Comer durante la noche podría aumentar el riesgo de enfermedad cardiovascular y diabetes

Comer durante la noche se asocia con un mayor riesgo de enfermedad cardiaca y diabetes, y el ritmo circadiano o ciclo de 24 horas del organismo es el culpable, según revela una investigación cuyos resultados se publican en Experimental Physiology.

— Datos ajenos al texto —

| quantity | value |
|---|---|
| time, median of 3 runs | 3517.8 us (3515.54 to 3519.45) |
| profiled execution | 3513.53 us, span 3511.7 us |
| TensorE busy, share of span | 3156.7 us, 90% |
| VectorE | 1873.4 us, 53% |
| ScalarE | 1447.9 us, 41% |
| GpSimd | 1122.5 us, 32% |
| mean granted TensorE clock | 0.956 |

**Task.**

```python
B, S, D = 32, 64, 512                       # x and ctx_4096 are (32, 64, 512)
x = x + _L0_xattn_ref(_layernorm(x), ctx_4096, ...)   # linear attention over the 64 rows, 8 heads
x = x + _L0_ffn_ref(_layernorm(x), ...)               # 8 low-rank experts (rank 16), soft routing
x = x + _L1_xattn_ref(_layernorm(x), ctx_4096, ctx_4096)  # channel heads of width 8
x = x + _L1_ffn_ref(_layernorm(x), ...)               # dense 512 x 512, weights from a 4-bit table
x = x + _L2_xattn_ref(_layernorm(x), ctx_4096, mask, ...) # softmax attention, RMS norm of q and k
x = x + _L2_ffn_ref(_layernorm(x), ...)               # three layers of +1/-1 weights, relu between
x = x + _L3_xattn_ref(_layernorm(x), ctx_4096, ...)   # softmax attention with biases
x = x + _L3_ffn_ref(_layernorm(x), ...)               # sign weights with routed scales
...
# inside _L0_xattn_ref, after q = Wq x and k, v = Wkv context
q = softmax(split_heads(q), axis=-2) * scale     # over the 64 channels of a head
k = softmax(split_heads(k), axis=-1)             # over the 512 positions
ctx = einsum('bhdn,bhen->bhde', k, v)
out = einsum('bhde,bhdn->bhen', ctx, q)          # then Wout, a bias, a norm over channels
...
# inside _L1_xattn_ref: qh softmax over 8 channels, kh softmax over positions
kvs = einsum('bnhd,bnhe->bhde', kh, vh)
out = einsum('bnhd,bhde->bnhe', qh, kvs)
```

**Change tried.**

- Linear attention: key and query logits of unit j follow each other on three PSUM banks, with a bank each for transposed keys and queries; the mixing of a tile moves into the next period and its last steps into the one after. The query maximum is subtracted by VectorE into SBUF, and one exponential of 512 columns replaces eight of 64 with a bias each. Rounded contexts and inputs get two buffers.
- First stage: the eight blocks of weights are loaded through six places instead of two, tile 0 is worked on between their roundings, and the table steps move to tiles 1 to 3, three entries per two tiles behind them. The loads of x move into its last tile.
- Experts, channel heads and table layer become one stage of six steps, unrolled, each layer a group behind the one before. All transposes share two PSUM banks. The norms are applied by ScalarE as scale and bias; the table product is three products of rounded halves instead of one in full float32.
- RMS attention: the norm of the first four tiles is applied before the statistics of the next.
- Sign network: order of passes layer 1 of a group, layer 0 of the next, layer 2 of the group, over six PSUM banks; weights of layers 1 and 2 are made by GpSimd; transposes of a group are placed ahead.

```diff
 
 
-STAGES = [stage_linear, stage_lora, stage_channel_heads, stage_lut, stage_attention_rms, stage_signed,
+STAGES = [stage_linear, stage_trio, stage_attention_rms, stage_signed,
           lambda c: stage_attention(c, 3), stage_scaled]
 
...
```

Investigadores de la Universidad Nacional Autónoma de México midieron los niveles de triglicéridos en ratas y vieron que tras alimentarlas con grasa al comienzo de su periodo de descanso, sus niveles de esta fracción lipídica en sangre se disparaba más drásticamente que cuando las alimentaron durante el inicio de su fase activa. Cuando suprimieron la parte del cerebro de la rata que controla el ciclo de 24 horas, ya no hubo un cambio en los niveles de grasa.

Los niveles altos de triglicéridos se relacionan con enfermedades cardiovasculares y diabetes,  patologías vinculadas a un estilo de vida en el que los humanos ignoran las señales del reloj biológico y comen por la tarde y de noche. Este trabajo muestra por qué un estilo de vida como este que no está sincronizado con nuestro ciclo de 24 horas puede dar como resultado niveles lipídicos elevados y, por lo tanto, un mayor riesgo de problemas cardiacos.

El autor Ruud Buijs, científico del Instituto Biomédico de la Universidad de México, señala que “el hecho de que podamos ignorar nuestro reloj biológico es importante para la supervivencia; podemos decidir dormir durante el día cuando estamos extremadamente cansados o huimos del peligro durante la noche. Sin embargo, hacer esto con frecuencia (con turnos de trabajo, jet lag o quedarse despierto hasta altas horas de la noche) dañará nuestra salud a largo plazo, especialmente cuando comemos en momentos en los que deberíamos dormir”.